■ WHAT YOU ARE ASKED TO DO
From the entries below, return every line that includes the word "NEND".

(Collected data)
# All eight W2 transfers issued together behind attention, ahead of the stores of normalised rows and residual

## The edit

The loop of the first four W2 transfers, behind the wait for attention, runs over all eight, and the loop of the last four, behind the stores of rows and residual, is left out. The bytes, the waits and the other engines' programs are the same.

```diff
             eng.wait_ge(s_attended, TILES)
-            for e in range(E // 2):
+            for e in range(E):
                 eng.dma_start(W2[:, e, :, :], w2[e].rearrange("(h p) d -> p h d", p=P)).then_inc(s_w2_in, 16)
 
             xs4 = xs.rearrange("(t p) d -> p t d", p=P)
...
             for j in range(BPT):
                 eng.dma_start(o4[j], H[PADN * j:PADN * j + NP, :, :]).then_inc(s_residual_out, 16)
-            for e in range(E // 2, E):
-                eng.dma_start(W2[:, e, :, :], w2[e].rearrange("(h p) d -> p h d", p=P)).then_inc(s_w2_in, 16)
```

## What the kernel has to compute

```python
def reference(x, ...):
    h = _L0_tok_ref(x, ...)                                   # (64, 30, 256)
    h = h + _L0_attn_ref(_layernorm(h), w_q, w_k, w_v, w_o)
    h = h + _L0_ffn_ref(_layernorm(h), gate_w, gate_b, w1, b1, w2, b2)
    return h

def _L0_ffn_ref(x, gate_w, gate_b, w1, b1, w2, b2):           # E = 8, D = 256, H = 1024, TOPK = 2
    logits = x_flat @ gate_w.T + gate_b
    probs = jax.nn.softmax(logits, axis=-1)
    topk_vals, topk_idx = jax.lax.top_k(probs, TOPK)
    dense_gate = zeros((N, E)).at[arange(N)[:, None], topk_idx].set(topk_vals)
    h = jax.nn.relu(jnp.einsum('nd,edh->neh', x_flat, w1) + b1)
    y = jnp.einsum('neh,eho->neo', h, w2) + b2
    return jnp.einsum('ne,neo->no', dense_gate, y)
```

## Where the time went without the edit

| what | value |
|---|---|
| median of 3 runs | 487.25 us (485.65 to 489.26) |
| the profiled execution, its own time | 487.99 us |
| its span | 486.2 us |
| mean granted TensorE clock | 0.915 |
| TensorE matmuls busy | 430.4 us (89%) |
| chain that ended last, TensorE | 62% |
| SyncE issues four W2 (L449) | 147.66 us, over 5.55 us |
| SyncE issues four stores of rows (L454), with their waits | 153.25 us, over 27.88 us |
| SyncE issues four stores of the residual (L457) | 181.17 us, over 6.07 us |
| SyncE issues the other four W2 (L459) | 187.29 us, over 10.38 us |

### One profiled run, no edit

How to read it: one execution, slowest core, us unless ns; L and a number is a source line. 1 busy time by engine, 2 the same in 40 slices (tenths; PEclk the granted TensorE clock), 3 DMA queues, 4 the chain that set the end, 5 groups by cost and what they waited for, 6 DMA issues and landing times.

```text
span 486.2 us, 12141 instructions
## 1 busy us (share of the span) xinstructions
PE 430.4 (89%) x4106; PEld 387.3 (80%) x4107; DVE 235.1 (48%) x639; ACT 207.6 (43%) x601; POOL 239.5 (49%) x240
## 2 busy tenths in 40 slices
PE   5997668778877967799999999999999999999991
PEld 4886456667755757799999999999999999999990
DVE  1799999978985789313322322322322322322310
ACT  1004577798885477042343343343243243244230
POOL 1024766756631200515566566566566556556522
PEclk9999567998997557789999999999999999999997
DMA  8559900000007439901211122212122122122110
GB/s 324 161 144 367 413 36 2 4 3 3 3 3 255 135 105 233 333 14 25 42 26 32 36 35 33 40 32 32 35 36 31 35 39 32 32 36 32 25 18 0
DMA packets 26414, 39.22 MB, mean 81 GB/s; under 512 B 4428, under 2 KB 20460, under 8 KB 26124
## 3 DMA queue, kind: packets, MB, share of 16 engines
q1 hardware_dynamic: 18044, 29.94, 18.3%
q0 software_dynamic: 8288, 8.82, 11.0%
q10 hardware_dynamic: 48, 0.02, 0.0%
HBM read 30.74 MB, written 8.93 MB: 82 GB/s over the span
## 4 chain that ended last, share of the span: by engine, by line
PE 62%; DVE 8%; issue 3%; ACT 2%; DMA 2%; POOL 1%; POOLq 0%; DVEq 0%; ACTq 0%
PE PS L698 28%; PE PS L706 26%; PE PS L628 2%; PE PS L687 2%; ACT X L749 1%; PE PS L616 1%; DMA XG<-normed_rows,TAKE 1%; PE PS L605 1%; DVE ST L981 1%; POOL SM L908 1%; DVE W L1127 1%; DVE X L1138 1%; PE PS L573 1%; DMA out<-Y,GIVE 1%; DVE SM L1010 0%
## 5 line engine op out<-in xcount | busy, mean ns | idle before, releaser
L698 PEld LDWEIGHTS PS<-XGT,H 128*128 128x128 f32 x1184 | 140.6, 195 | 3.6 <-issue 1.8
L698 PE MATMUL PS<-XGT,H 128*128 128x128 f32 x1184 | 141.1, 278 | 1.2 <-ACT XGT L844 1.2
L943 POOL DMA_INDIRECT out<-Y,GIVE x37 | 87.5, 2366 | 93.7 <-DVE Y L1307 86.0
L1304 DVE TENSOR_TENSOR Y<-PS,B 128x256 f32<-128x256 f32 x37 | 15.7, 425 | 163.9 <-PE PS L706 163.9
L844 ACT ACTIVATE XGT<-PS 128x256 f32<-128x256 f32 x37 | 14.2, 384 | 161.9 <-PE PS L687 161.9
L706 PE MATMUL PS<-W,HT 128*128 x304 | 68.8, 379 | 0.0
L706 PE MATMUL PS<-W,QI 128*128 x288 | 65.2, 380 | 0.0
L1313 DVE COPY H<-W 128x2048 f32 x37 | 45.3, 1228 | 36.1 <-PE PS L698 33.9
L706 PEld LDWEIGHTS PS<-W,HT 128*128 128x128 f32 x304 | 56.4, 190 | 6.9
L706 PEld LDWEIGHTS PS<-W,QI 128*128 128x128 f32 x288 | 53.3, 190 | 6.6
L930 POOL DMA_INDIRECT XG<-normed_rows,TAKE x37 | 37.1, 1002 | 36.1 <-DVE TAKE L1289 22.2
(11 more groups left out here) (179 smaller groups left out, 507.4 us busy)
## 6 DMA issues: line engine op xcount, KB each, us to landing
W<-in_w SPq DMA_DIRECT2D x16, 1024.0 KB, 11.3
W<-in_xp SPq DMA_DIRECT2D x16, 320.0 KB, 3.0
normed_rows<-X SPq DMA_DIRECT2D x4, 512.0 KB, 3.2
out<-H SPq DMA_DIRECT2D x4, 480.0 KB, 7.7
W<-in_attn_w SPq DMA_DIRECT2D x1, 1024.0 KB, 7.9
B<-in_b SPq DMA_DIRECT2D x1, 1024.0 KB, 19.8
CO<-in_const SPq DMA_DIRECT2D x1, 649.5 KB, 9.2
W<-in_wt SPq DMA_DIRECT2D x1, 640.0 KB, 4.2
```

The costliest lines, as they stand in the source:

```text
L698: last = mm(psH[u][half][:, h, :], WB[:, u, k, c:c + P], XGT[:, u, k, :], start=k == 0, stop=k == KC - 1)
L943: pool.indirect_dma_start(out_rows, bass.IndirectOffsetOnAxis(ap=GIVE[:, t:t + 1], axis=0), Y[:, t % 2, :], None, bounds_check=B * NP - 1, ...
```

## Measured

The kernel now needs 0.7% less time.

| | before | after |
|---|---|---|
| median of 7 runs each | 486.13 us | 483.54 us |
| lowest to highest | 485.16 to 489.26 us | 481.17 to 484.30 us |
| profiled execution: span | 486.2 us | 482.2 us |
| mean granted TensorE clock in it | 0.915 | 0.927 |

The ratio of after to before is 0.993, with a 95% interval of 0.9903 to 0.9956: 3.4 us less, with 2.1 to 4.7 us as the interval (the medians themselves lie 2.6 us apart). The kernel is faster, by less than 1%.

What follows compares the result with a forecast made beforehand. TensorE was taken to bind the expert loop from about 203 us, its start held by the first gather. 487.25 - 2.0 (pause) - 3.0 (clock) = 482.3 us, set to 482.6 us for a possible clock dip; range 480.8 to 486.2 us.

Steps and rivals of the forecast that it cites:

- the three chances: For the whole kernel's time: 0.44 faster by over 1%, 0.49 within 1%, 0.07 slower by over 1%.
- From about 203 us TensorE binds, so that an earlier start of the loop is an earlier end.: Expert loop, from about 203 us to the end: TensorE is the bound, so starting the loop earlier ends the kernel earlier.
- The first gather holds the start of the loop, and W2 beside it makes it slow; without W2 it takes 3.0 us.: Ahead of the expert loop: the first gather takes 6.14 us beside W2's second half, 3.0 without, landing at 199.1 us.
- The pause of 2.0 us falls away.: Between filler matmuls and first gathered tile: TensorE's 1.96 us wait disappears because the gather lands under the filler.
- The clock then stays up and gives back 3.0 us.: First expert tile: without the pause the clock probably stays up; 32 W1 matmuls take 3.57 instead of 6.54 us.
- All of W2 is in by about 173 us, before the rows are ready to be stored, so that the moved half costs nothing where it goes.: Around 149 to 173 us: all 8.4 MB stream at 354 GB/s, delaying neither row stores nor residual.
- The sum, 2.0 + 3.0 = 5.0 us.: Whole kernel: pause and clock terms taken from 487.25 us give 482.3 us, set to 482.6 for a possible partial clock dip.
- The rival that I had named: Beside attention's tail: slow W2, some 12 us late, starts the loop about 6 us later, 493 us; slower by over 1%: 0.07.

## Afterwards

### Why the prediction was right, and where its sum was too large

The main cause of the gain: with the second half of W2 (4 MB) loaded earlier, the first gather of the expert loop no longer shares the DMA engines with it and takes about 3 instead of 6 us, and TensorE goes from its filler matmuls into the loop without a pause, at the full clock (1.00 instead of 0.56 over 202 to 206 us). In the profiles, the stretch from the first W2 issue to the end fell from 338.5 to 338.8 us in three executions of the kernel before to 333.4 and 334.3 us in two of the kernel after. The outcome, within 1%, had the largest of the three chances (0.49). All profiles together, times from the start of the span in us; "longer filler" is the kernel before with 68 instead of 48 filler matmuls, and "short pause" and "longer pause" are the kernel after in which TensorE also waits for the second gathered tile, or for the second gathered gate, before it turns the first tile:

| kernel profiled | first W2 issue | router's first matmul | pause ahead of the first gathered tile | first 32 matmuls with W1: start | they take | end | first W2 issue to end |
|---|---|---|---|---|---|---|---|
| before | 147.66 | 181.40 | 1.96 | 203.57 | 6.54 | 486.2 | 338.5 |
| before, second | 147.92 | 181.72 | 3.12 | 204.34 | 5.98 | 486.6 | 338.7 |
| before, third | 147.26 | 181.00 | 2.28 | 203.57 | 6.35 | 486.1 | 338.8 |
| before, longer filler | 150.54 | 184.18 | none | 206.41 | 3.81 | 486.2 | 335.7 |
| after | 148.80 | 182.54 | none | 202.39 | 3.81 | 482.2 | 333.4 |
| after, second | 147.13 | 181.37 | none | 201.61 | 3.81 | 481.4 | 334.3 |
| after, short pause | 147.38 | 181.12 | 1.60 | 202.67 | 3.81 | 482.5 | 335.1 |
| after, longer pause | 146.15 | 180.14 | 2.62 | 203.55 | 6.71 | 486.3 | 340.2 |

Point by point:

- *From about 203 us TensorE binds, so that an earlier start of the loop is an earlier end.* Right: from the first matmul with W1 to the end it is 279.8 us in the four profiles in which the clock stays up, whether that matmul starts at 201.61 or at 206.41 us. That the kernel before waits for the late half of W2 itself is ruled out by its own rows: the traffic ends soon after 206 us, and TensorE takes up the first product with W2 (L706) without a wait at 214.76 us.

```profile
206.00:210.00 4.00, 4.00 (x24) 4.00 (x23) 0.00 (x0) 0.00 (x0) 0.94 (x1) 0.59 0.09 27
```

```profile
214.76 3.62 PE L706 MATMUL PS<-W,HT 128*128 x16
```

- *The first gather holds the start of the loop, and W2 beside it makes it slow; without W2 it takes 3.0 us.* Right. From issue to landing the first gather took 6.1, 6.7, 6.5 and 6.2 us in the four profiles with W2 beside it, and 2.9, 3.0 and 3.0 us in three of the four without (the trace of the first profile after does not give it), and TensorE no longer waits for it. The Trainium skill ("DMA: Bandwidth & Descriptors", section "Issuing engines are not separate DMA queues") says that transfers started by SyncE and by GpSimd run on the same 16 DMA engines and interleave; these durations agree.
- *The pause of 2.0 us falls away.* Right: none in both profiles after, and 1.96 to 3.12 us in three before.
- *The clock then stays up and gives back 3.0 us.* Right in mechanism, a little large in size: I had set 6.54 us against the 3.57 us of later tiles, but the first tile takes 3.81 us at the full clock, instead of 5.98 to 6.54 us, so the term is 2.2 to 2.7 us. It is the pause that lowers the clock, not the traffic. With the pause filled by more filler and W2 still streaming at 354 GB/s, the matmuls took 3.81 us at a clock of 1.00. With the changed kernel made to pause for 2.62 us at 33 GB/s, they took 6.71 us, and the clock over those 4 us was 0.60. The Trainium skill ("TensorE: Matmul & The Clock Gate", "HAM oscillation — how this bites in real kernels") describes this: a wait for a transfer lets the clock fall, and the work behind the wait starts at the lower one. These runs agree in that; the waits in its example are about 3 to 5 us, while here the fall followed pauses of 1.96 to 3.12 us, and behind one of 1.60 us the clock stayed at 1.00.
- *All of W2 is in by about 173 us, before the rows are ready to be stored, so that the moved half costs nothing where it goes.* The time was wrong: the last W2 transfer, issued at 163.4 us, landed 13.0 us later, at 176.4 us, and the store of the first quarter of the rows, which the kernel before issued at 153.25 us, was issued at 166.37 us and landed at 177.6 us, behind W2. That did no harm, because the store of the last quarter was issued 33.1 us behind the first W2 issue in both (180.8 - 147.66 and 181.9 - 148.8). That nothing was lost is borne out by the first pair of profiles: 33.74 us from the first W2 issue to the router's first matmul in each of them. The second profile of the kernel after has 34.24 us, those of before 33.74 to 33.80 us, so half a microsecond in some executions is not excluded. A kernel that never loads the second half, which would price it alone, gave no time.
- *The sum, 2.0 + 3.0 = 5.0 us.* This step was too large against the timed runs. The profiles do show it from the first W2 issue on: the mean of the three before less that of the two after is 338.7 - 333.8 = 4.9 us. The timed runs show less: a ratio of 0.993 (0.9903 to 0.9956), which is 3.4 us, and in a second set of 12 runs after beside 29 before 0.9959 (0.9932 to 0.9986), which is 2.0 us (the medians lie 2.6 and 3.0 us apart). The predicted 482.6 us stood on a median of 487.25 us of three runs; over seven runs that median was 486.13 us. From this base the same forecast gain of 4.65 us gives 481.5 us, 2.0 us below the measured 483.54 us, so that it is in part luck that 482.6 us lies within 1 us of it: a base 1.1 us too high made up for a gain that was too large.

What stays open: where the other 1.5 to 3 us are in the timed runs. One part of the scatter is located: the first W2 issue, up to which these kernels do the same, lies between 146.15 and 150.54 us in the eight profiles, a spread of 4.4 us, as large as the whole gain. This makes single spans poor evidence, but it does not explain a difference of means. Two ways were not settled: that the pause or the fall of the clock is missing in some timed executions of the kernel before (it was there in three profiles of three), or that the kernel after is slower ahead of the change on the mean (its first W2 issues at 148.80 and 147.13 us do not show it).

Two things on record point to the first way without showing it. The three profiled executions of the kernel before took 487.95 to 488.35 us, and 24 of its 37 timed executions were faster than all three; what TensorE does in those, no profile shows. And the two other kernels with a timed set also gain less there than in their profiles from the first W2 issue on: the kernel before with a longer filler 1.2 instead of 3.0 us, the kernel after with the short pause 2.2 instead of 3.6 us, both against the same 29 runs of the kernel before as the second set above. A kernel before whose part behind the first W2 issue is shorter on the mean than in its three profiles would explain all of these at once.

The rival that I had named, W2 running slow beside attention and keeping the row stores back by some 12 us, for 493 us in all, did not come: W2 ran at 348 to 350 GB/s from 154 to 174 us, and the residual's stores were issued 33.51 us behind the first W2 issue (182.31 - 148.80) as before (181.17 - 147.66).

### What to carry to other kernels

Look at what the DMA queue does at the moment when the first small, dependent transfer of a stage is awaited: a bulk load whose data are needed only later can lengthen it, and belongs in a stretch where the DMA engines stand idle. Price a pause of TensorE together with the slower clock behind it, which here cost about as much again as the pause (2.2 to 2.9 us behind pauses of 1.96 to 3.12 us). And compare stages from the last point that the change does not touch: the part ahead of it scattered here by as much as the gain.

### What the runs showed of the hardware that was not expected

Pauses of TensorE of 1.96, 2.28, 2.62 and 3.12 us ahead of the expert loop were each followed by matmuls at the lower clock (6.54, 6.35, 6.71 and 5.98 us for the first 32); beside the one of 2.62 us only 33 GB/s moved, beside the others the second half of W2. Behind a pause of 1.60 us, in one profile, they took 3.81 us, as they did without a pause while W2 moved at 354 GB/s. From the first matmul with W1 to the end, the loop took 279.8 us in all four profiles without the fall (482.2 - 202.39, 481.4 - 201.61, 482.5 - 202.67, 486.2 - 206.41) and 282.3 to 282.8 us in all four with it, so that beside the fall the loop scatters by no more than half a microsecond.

* * *

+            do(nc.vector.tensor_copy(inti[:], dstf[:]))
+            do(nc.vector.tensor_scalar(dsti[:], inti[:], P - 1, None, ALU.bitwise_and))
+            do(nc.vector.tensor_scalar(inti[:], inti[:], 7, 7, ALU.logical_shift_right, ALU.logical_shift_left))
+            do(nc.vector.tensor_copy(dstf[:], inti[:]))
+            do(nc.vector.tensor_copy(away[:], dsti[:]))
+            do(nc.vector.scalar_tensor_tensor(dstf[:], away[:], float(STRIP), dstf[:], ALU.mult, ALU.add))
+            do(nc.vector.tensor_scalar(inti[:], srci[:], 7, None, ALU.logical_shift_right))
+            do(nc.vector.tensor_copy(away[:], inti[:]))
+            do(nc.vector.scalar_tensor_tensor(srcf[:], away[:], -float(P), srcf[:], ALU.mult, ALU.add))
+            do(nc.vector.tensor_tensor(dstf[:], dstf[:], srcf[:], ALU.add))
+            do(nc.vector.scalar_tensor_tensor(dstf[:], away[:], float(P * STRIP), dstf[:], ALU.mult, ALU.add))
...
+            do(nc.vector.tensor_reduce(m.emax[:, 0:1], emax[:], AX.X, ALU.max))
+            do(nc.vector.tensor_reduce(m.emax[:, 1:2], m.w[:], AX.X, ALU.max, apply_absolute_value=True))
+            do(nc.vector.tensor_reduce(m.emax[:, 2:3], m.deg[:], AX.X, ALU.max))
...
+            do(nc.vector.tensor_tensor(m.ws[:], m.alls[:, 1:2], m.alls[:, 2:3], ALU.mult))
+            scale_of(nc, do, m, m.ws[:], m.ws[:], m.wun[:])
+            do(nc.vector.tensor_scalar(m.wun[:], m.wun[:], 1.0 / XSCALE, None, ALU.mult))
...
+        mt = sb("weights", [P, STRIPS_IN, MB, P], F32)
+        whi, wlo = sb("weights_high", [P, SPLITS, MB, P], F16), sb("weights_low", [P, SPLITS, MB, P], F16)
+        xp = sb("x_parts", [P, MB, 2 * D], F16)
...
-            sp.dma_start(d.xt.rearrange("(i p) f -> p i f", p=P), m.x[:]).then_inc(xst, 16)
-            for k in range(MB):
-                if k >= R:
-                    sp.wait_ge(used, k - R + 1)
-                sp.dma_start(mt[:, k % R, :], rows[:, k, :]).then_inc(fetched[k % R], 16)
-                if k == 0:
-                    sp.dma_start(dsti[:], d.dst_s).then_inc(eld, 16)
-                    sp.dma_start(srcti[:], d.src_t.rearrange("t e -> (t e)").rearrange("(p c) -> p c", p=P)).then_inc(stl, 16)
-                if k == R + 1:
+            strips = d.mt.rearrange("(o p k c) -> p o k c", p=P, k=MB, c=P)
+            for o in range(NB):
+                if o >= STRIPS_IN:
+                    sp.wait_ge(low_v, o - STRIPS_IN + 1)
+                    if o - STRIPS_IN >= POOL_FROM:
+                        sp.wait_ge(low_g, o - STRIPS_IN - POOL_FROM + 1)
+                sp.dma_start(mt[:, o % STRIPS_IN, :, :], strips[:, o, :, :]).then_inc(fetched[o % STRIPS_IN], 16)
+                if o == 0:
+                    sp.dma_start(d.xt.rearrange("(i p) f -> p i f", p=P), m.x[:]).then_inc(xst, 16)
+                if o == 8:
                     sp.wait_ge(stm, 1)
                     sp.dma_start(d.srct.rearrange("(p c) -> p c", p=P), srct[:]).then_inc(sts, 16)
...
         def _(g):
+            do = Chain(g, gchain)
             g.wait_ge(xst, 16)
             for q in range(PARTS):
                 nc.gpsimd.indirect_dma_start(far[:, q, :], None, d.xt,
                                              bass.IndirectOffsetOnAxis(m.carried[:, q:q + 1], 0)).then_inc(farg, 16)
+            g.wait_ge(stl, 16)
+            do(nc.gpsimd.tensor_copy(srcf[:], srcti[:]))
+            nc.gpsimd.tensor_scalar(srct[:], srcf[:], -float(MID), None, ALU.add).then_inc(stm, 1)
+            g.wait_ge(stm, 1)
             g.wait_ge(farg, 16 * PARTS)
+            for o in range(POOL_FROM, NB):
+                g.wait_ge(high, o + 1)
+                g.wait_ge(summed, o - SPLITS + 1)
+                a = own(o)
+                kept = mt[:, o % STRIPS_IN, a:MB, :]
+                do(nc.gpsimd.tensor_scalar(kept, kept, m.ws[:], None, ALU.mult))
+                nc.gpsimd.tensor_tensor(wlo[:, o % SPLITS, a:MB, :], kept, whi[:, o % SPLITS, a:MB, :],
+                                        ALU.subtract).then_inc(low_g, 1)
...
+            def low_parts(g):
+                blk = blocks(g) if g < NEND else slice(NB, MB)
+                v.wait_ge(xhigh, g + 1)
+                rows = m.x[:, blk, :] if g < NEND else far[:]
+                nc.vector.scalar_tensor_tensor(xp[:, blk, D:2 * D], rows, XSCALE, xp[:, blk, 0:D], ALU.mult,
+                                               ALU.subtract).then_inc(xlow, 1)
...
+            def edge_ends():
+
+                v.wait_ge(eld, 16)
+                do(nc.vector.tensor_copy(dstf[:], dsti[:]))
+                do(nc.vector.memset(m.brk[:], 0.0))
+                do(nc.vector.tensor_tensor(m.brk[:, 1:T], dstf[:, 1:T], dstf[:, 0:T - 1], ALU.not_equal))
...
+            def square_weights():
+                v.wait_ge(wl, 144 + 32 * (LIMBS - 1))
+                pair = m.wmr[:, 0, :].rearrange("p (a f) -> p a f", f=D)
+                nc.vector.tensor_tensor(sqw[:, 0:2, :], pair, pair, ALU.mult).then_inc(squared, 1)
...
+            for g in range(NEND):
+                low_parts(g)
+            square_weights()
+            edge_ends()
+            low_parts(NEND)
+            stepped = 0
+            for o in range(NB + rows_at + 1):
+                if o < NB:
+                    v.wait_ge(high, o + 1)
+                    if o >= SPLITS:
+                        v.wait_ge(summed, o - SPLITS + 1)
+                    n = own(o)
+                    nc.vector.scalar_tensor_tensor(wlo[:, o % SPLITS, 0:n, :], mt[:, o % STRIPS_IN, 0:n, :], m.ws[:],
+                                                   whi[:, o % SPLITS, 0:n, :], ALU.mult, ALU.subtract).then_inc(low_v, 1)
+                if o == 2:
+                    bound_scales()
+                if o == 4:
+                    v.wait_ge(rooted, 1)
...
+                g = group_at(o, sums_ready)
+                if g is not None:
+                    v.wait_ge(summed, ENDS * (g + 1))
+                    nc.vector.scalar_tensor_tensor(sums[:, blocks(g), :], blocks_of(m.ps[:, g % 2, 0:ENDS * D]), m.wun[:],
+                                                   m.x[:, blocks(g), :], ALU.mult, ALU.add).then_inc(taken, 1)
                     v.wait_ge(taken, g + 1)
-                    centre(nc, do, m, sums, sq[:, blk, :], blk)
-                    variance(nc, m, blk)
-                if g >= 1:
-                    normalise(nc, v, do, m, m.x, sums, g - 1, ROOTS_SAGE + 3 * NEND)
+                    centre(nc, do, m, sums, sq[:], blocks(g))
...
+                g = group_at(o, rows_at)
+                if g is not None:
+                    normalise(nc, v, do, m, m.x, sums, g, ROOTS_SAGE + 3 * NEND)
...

--

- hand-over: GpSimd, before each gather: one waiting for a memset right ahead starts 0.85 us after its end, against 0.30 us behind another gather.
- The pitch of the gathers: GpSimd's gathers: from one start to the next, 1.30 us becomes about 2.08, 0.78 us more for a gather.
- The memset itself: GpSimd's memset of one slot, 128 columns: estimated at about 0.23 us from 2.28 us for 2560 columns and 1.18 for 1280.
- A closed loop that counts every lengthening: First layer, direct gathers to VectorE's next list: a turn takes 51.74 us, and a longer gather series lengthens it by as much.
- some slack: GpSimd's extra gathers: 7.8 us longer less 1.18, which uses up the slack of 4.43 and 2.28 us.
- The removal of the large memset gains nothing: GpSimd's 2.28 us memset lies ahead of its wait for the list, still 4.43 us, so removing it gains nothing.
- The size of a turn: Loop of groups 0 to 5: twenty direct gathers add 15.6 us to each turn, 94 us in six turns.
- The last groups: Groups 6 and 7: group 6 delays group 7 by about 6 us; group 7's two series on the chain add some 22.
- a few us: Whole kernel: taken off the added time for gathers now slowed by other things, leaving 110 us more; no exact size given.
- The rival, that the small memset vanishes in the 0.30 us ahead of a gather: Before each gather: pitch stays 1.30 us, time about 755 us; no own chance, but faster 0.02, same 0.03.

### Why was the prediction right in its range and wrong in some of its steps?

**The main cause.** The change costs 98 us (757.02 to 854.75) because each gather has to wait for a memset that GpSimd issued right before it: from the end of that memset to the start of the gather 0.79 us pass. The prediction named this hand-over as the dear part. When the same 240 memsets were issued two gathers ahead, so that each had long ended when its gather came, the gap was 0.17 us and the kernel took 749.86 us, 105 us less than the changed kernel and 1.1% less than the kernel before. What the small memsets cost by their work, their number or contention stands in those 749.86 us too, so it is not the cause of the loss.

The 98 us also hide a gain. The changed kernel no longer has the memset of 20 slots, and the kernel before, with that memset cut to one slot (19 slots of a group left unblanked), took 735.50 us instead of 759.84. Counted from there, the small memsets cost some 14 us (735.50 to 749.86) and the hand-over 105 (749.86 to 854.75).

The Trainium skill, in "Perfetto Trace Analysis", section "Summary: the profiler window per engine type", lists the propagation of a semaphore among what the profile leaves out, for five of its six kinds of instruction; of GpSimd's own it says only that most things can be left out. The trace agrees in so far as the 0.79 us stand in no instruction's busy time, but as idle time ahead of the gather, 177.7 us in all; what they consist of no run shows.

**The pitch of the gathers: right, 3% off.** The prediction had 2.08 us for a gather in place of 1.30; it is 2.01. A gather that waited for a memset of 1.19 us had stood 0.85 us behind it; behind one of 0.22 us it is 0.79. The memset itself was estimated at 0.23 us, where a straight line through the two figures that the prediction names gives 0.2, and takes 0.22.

■ REPLY TO THE EXERCISE
+                blk = blocks(g) if g < NEND else slice(NB, MB)
+                rows = m.x[:, blk, :] if g < NEND else far[:]
+            for g in range(NEND):
+            low_parts(NEND)
-                    normalise(nc, v, do, m, m.x, sums, g - 1, ROOTS_SAGE + 3 * NEND)
+                    normalise(nc, v, do, m, m.x, sums, g, ROOTS_SAGE + 3 * NEND)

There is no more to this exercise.